Single character tokenization?

argosopentech · May 31, 2021, 1:19pm

Is single character tokenization recommended?

argosopentech · May 31, 2021, 1:26pm

This type of issue would have been easier to avoid without a tokenizer:

Uppercase in word lets translation fail · Issue #20 · uav4geo/LibreTranslate · GitHub

ymoslem · June 1, 2021, 7:11am

Hi PJ!

You might want to try BPE Dropout, or Subword Sampling. I tried the former on a low-resource model, but the results were not better than the regular BPE. However, I was not sure if I used the best parameters.

If you try it, I will be interested in knowing the results.

Note that they are supported by SentencePiece and OpenNMT-py.

References:

Subword Techniques for Neural Machine Translation | by Rashmini Naranpanawa | Analytics Vidhya | Medium
[1804.10959] Subword Regularization: Improving Neural Network Translation Models with Multiple Subword Candidates
[1910.13267] BPE-Dropout: Simple and Effective Subword Regularization

tel34 · June 1, 2021, 9:37am

Thanks for flagging this up

argosopentech · June 1, 2021, 11:38am

Thanks for the info!

I think Argos Translate currently uses a Unigram Model with SentencePiece which as I understand it should do similar things to BPE Dropout.

I think that one of the main advantages of sending bytes directly to the seq2seq model would be that you wouldn’t need the complexity of a tokenizing system at all.

guillaumekln · June 21, 2021, 5:46pm

Character tokenization is nice and easy to setup, but it comes with practical challenges related to the increased sequence length. More sentences will be filtered by length during the training and decoding speed will be slower (remember that the default Transformer attention is quadratic to the sentence length).
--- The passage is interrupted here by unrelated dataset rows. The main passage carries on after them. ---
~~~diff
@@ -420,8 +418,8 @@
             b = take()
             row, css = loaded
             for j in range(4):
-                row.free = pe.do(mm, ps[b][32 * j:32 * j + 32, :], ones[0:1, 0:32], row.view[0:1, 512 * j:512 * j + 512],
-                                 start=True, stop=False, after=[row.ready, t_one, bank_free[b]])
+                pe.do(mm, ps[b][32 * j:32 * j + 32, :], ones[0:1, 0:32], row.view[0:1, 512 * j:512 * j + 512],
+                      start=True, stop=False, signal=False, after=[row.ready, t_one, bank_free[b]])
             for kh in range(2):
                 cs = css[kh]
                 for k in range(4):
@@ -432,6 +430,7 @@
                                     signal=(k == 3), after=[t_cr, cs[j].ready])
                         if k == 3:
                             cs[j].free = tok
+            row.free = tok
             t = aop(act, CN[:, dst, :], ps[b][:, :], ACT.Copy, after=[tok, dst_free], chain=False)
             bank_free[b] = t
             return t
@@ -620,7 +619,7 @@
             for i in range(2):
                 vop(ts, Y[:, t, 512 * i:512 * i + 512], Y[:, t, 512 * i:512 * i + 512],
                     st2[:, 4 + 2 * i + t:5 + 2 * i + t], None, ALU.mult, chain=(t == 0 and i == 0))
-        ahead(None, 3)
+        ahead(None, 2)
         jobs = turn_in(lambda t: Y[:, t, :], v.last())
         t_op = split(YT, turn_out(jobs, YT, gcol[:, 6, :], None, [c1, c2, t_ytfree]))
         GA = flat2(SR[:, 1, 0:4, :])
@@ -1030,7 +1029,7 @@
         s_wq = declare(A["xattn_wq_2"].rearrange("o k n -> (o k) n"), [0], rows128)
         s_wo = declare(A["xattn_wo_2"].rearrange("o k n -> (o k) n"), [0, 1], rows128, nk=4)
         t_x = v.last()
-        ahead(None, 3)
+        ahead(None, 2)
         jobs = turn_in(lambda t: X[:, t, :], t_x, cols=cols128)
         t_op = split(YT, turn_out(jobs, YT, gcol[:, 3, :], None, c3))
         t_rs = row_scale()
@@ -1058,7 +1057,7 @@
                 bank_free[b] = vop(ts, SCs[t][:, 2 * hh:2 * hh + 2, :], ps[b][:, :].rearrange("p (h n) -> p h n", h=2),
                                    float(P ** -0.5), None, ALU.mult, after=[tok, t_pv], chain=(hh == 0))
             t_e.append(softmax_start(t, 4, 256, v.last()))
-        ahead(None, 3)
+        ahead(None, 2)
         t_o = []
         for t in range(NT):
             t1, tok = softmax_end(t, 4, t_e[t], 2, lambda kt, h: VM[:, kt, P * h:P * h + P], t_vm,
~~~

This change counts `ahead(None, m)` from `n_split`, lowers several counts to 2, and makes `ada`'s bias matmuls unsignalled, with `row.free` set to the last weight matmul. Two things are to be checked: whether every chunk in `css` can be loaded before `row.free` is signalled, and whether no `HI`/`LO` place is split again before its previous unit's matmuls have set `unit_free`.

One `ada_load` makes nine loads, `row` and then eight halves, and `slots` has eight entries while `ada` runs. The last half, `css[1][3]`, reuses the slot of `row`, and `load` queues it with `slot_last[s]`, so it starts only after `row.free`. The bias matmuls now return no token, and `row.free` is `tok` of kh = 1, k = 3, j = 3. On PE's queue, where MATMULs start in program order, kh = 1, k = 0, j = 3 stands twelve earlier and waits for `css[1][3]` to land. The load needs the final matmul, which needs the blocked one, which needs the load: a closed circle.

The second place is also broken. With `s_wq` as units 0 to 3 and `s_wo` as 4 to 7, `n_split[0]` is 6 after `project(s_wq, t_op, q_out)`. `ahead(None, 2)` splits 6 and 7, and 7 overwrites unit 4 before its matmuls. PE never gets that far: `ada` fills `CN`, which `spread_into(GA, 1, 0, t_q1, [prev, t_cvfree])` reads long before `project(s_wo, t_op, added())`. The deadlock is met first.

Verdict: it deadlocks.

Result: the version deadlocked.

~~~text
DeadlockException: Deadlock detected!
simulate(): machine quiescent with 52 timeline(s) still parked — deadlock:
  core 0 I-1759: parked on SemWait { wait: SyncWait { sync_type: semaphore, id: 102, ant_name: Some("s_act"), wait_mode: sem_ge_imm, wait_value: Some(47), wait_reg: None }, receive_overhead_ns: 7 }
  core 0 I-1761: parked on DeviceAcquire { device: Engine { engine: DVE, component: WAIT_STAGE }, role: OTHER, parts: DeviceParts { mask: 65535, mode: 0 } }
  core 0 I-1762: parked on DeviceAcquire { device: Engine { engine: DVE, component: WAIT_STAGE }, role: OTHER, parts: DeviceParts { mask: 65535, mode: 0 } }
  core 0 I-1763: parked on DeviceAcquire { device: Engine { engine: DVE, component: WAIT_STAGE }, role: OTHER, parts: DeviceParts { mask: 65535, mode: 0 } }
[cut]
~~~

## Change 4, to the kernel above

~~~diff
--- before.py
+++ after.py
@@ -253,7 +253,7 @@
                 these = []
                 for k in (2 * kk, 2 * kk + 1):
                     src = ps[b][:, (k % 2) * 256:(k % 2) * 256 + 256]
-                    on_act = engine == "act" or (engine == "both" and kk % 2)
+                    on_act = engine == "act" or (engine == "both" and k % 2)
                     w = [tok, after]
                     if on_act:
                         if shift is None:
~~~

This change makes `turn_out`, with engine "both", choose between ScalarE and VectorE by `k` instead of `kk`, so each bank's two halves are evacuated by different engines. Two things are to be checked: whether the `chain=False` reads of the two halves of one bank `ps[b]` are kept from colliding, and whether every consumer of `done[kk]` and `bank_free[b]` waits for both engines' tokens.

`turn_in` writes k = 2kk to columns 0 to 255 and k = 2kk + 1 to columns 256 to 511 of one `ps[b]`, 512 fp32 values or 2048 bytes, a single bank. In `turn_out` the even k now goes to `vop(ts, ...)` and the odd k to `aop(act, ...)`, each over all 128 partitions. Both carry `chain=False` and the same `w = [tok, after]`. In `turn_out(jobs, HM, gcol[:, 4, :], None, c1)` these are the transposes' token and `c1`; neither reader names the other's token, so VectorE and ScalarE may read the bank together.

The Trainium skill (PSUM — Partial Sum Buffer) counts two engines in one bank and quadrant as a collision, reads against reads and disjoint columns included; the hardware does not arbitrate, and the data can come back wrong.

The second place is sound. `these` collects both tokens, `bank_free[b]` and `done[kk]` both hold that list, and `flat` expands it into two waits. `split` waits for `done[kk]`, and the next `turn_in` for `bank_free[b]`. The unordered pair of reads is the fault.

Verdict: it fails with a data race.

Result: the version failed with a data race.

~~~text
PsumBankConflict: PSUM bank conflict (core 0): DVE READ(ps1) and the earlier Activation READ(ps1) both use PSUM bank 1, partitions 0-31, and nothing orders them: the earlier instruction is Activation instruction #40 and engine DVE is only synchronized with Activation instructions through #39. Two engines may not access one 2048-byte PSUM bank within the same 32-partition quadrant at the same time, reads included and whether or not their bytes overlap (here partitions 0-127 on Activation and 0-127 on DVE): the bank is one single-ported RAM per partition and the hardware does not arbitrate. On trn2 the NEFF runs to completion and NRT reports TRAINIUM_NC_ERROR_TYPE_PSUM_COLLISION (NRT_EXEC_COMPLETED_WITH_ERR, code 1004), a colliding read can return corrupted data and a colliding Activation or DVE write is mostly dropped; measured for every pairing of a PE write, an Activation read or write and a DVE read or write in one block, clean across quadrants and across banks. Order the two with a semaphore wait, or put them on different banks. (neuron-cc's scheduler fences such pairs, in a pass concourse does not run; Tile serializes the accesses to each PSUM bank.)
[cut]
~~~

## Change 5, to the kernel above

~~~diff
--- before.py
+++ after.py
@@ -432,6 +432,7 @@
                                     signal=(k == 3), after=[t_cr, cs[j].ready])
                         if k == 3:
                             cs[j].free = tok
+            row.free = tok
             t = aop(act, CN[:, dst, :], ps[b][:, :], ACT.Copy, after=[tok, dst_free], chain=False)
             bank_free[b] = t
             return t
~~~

argosopentech · June 26, 2021, 1:42pm

argosopentech · June 29, 2021, 10:30pm

Visual explanation of Charformers:

4topia · July 4, 2021, 9:02am

Any idea of how to apply the output of charformer to OpenNMT transformer? Or It has to be a self-built transformer? Thx.

argosopentech · July 4, 2021, 4:09pm

As I understand it the weights in the Charformer would need to be back propogated with the rest of the OpenNMT network.

argosopentech · August 26, 2021, 3:02am

Fastformers, or a similar architecture, scale linearly with the input length which makes long untokenized character sequence translations more viable.